Die Berechnung der Personalkosten der am Prozess beteiligten Berufsgruppen, wurde
als Minutenwert berechnet. Die übrigen Kosten, die dem jeweiligen Behandlungsprozess
nicht zuzuordnen sind (Basiskosten, Kosten aus innerbetrieblicher Leistungsverrechnung,
Sachkosten), haben wir nach der durchschnittlichen Liegezeit der Krankheitsbilder
den Teilmodulen zugeordnet. Insbesondere die Sachkosten, die nach den Personalkosten
einen hohen Kostenfaktor darstellen, können bestimmten Behandlungsfällen zugerechnet
werden, sobald der nächste Arbeitsschritt in diesem Projekt abgeschlossen ist. Um
dem erhöhten Sachmittelbedarf eines Behandlungsfalls mit operativer Prozedur Rechnung
zu tragen, wurden diese Sachkosten aus den allgemeinen Sachkosten herausgerechnet
und nur den Fällen mit operativer Prozedur zugerechnet.
Unser Ziel für die Zukunft ist es, die entstehenden Sachkosten möglichst exakt einer
bestimmten Prozedur oder Tätigkeit zuordnen zu können. Die ersten Schritte dazu sind
in unserer Urologischen Klinik bereits in Vorbereitung. So werden zurzeit die benötigten
Sachmittel für alle operativen Prozeduren ermittelt, um sie später - analog zu den
Personalkosten - bei der Fallkostenkalkulation berücksichtigen zu können. Ein großer
Teil der Sachmittelkosten ist bereits erfasst und in der Datenbank abgelegt. Durch
den modularen Aufbau der Prozesskostenanalyse ist es uns möglich, nahezu alle in der
Urologischen Klinik erbrachten Prozeduren und Tätigkeiten mit Zeiten und Kosten abzubilden.
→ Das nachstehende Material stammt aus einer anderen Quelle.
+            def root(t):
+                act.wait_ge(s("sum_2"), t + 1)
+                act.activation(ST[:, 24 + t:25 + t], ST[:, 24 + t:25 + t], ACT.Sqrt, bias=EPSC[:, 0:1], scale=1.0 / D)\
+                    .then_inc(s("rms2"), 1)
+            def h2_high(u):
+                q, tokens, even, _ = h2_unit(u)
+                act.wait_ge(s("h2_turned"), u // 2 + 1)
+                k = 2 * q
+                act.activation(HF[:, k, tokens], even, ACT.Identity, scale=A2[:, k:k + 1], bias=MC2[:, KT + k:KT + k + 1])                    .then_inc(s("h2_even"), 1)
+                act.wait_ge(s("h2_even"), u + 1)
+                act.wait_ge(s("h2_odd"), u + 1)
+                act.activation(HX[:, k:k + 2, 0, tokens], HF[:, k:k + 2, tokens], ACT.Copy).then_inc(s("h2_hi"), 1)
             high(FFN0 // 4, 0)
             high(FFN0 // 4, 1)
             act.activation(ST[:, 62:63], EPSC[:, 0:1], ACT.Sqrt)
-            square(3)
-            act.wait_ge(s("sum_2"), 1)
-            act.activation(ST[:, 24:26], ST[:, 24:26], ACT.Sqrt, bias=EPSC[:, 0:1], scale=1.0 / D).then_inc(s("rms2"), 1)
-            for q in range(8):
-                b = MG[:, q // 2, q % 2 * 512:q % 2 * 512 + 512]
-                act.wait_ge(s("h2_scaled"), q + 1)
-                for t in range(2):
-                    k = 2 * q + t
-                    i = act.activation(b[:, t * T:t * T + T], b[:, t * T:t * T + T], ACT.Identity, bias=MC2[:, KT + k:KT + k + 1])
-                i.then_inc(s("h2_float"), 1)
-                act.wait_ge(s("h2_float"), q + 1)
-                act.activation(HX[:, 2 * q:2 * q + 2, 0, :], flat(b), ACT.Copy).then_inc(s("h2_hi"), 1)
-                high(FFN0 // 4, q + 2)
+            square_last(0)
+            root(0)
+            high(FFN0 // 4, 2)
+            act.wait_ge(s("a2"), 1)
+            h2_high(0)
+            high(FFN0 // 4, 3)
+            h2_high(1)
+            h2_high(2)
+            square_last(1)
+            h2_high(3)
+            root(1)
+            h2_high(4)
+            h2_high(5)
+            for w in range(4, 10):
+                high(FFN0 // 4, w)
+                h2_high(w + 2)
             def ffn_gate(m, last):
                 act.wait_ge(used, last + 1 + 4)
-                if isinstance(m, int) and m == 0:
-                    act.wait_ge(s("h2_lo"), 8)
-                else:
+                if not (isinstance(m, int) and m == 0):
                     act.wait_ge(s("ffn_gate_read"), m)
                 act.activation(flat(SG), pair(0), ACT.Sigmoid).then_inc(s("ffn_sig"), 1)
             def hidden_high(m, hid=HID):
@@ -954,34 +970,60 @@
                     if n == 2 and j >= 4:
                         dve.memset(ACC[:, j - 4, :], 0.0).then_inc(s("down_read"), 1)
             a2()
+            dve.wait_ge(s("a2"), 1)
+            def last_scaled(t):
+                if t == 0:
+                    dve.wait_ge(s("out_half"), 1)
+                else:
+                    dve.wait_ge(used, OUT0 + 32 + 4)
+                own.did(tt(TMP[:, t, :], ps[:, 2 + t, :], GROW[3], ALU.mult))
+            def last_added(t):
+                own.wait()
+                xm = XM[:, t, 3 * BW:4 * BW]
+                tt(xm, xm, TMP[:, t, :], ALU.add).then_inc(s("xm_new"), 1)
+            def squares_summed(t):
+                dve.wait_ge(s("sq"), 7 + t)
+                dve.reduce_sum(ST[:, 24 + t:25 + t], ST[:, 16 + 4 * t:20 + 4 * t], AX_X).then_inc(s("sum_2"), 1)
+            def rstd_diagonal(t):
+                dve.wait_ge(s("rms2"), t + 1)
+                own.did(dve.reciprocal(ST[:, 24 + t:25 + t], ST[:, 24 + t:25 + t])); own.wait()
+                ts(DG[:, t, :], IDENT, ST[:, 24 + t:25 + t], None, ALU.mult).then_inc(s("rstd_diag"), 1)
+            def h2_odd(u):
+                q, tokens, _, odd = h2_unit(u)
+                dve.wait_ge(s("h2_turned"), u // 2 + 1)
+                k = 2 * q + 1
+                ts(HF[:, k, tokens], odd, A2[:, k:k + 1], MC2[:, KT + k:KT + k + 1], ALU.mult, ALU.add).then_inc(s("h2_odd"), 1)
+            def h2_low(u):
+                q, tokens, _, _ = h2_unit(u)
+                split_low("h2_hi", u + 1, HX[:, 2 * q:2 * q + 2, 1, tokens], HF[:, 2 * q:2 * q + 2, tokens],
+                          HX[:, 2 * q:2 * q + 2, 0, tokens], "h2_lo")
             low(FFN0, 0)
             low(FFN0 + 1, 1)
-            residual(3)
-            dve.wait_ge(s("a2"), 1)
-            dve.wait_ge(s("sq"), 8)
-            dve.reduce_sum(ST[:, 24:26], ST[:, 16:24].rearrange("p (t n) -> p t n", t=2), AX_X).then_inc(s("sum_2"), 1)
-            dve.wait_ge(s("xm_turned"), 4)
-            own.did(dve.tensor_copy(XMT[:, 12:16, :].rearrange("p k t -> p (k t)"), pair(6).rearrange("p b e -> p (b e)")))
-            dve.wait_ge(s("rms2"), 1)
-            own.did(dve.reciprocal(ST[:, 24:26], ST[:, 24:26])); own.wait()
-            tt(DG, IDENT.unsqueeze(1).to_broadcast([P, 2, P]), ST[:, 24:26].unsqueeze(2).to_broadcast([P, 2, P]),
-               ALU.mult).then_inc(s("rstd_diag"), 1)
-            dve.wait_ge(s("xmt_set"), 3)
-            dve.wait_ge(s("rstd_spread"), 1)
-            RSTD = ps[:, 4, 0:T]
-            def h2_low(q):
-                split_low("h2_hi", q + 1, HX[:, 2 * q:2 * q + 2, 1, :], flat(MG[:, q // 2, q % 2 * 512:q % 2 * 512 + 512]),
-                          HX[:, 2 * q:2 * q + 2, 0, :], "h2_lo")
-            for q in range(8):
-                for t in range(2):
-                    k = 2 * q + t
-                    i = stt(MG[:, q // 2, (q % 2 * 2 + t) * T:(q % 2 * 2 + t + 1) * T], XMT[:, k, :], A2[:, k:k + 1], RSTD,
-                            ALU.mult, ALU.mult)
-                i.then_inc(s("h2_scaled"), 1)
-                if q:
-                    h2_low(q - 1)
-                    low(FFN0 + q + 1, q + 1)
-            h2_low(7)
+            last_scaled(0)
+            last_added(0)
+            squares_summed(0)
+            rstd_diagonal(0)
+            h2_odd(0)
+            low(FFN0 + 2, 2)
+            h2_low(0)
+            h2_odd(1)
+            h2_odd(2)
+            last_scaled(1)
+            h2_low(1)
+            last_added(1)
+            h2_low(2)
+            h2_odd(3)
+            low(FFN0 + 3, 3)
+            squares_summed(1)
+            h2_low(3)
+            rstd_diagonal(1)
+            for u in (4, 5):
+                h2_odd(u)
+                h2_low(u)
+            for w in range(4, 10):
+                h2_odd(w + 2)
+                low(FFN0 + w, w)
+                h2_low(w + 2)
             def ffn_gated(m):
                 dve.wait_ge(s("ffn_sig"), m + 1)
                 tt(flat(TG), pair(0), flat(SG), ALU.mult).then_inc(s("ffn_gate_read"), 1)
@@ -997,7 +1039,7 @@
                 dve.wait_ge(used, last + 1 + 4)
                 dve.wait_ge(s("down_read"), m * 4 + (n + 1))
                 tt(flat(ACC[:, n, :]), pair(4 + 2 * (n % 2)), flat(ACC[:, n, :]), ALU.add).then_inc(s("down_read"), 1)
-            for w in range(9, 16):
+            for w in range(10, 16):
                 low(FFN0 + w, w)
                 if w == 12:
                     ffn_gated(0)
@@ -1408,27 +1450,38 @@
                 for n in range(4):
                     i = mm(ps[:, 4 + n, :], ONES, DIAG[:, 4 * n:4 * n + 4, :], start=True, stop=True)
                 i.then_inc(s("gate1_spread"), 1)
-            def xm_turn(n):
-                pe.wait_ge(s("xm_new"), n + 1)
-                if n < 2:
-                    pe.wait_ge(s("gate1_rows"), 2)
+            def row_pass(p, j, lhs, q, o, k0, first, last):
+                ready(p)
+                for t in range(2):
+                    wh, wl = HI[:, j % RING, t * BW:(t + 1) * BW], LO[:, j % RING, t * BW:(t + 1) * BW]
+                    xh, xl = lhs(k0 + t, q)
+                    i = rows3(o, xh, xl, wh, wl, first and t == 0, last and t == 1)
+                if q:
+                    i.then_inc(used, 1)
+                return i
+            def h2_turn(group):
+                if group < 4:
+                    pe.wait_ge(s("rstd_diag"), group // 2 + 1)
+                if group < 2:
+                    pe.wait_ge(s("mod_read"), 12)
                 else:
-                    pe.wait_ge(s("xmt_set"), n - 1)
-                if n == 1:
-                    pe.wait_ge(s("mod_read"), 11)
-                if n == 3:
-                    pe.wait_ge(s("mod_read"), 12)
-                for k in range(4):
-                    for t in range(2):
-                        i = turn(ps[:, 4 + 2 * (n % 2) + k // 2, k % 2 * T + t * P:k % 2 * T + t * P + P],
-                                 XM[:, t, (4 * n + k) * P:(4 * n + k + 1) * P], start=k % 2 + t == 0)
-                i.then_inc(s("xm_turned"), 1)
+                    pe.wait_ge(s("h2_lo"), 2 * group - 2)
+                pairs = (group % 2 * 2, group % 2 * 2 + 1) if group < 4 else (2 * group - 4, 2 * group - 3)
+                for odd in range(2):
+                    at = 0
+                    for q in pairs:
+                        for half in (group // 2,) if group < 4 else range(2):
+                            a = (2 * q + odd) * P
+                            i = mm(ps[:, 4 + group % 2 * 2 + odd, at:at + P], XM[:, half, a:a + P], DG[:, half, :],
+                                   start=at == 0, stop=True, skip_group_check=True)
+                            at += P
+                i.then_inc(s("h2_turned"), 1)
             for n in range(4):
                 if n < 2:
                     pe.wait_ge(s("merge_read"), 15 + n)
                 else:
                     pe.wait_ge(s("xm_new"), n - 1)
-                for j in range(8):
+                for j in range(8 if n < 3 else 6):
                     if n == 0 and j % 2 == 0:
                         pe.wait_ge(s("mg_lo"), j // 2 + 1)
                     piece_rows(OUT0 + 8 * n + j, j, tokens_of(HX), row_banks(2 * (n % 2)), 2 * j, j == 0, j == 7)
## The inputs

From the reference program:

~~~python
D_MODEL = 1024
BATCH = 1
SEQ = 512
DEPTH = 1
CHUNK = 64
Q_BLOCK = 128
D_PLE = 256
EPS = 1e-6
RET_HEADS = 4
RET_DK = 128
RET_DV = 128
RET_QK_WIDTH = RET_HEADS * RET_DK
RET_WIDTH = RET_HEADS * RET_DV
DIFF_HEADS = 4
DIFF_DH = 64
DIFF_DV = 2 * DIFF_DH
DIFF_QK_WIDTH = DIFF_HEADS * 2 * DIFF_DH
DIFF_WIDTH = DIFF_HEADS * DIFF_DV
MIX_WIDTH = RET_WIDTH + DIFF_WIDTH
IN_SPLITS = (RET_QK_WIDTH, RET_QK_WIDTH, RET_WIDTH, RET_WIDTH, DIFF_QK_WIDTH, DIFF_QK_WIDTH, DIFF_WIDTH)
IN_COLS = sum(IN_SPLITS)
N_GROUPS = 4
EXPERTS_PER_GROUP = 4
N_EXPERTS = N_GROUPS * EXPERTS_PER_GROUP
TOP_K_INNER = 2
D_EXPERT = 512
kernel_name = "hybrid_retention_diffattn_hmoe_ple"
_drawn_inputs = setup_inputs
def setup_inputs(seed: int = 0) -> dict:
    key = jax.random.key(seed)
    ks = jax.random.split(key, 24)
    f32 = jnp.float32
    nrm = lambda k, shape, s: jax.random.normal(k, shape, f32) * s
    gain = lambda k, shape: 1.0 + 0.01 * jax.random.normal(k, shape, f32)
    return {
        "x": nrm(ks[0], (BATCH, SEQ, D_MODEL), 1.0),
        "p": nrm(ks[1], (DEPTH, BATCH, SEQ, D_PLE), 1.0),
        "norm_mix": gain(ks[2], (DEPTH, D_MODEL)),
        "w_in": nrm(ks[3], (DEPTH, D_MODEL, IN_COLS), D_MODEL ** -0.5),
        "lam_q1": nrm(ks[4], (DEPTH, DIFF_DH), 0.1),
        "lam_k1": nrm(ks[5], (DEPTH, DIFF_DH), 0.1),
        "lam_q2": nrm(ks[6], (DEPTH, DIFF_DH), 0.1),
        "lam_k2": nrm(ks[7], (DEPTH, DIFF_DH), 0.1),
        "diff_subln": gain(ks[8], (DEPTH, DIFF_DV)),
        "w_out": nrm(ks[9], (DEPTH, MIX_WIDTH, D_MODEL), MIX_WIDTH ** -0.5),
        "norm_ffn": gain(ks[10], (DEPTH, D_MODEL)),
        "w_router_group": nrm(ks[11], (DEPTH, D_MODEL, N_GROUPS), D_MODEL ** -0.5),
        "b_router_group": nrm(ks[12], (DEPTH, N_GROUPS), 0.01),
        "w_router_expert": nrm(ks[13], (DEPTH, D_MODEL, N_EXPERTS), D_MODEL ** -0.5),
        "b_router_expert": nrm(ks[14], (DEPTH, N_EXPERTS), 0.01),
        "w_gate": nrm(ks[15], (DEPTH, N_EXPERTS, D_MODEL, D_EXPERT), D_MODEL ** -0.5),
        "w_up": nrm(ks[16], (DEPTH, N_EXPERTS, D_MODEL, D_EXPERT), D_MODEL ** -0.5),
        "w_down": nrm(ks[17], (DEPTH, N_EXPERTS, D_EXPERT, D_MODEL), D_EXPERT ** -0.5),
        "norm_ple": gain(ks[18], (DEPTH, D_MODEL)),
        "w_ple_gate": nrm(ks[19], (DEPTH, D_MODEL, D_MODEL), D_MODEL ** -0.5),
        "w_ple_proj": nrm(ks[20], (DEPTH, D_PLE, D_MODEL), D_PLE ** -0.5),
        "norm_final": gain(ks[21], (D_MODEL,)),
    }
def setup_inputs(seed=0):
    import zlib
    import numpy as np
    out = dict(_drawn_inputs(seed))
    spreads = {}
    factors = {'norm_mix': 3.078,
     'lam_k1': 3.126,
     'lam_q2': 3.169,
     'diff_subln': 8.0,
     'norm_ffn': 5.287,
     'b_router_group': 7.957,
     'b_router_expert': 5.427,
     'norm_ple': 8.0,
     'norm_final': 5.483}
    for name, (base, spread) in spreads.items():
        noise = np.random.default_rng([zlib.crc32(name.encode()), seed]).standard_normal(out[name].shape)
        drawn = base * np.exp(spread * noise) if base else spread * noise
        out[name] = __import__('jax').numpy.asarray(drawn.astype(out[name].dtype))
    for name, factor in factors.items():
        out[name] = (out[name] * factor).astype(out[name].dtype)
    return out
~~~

Insgesamt ist die Fallkostenkalkulation ein unverzichtbarer Schritt in die Zukunft,
um strategisch und planerisch ein Krankenhaus und seine Abteilungen zu managen. Hierbei
stellt die modulare Prozesskostenanalyse eine geeignete Möglichkeit dar, diesen Weg
zu beschreiten. Durch den modularen Aufbau des Systems sollte es gelingen, neue Krankheitsbilder
oder Therapieformen prospektiv zu analysieren und einen Vergleich mit dem zu erwartenden
Entgelt vorzunehmen.
Eine EDV-gestützte Abbildung der Behandlungsketten ermöglicht es, Veränderungen in
den Behandlungsabläufen - aus medizinischen oder ökonomischen Gründen - umgehend anzupassen.
Der Einsatz geeigneter Prozessmanagement- und Visualisierungssoftware ermöglicht es
außerdem, einen Großteil dieser Arbeit und Berechnungen zu automatisieren. Als wünschenswertes
„Nebenprodukt” lassen sich durch Zusammenstellung verschiedener Kombinationen aus
den Elementen der Module, Teilmodule und Untermodule „Clinical Pathways” aller gängigen
Prozess- und Behandlungsabläufe definieren, die zukünftig auf das medizinisch sinnvolle
und ökonomisch notwendige Maß hin modifiziert werden können.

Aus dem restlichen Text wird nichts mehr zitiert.